Open RajaRuling opened 2 months ago

RajaRuling commented 2 months ago

Description

When running the mlx-usft.ipynb notebook on M1 Mac with the --adapter-file argument, it results in an "unrecognized arguments" error. It seems like the argument is either not implemented or incorrectly handled.

Steps to Reproduce

  1. Run all cells of the notebook on a M1 Mac
  2. Observe the error in 10th code cell.

Expected Behavior

The script should recognize the --adapter-file argument and use the specified adapter file for training or testing as intended.

Actual Behavior

The script throws an error: lora.py: error: unrecognized arguments: --adapter-file trial1.npz.

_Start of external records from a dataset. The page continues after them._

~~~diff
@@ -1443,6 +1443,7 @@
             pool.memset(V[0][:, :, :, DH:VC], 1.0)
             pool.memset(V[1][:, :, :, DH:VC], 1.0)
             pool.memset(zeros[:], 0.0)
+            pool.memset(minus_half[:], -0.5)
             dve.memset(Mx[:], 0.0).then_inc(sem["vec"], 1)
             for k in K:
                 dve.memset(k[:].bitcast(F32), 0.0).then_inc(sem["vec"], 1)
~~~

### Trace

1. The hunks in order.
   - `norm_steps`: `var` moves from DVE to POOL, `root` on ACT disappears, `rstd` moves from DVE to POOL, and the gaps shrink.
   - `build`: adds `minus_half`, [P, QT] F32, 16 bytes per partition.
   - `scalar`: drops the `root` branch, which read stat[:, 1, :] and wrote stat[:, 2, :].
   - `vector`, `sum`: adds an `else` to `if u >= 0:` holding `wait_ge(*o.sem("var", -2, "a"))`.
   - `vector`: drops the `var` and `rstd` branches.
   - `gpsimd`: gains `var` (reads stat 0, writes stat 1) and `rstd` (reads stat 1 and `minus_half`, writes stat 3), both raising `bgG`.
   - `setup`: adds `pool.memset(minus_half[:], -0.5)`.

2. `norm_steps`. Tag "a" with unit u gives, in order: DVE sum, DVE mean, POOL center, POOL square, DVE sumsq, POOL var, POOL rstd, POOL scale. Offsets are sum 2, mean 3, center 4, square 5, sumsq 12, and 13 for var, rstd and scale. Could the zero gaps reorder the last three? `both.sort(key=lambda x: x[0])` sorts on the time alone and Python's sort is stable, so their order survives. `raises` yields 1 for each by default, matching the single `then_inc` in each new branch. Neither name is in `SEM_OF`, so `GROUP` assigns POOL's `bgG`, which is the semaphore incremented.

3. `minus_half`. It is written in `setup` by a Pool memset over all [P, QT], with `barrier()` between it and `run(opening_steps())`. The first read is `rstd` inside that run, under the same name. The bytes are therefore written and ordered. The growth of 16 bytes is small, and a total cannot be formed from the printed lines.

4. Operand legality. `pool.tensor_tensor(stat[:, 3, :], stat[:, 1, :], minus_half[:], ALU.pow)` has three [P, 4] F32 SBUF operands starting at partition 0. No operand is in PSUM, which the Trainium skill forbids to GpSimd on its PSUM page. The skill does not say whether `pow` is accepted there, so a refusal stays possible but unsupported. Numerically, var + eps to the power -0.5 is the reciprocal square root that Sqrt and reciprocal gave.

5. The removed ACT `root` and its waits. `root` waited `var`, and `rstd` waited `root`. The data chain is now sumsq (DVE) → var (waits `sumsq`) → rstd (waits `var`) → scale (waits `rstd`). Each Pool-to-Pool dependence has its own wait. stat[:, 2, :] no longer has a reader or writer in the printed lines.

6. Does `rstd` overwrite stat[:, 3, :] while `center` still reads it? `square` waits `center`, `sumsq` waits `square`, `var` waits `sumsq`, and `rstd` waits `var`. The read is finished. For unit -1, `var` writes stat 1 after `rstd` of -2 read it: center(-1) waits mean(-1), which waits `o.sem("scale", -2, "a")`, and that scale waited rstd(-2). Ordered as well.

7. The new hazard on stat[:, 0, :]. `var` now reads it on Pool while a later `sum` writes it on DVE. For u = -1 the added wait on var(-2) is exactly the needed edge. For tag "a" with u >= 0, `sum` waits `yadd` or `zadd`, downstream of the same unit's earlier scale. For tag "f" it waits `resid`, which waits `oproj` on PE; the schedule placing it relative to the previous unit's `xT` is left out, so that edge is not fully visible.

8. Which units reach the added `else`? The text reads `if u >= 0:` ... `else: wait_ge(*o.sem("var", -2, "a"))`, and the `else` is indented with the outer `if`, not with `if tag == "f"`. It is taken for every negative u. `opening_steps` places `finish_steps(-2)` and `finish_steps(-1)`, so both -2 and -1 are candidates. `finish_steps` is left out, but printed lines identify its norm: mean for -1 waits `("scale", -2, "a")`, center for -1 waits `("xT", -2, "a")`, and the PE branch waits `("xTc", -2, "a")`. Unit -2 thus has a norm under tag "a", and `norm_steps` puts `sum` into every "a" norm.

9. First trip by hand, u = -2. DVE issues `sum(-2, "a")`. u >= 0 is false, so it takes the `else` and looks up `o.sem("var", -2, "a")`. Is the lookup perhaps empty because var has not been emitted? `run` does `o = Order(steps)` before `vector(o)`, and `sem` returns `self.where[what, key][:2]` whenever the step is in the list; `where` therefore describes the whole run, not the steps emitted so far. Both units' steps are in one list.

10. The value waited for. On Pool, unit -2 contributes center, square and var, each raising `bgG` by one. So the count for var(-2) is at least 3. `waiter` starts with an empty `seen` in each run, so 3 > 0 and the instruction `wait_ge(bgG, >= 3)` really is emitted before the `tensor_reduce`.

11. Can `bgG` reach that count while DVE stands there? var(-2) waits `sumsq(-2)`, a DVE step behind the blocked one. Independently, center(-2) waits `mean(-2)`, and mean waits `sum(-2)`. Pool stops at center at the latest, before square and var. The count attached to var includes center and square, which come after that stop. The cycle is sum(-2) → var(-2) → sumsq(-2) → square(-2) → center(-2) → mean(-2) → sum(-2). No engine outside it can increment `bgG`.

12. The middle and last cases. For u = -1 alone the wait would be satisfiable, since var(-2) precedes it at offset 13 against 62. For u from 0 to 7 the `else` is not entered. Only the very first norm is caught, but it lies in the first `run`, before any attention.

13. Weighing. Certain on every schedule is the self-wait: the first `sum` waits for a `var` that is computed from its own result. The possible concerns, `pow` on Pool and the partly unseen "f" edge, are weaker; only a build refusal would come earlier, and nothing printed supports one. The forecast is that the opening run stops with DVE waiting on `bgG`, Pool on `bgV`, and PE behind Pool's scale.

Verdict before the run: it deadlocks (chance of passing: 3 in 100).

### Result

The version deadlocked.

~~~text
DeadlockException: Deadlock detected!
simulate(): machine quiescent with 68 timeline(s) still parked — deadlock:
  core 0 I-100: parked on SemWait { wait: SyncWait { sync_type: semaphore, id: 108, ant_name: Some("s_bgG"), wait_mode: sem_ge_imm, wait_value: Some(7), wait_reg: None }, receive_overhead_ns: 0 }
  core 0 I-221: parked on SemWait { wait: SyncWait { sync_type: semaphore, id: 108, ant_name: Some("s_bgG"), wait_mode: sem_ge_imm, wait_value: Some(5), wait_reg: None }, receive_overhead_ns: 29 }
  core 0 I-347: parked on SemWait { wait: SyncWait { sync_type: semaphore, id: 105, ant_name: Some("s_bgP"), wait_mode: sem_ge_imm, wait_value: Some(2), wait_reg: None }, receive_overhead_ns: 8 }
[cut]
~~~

usage: lora.py [-h] [--model MODEL] [--train] [--data DATA]
               [--lora-layers LORA_LAYERS] [--batch-size BATCH_SIZE]
               [--iters ITERS] [--val-batches VAL_BATCHES]
               [--learning-rate LEARNING_RATE]
               [--steps-per-report STEPS_PER_REPORT]
               [--steps-per-eval STEPS_PER_EVAL]
               [--resume-adapter-file RESUME_ADAPTER_FILE]
               [--adapter-path ADAPTER_PATH] [--save-every SAVE_EVERY]
               [--test] [--test-batches TEST_BATCHES]
               [--max-seq-length MAX_SEQ_LENGTH] [-c CONFIG]
               [--grad-checkpoint] [--seed SEED]

Possible Solution

Additional Information

Please let me know if there's a different way to specify the adapter file or if there's an update needed to handle this argument correctly. Thanks!

couillonnade commented 1 month ago

The documentation here states that the argument should be "--adapter-path" instead of "--adapter-file" as well as the usage example you printed above.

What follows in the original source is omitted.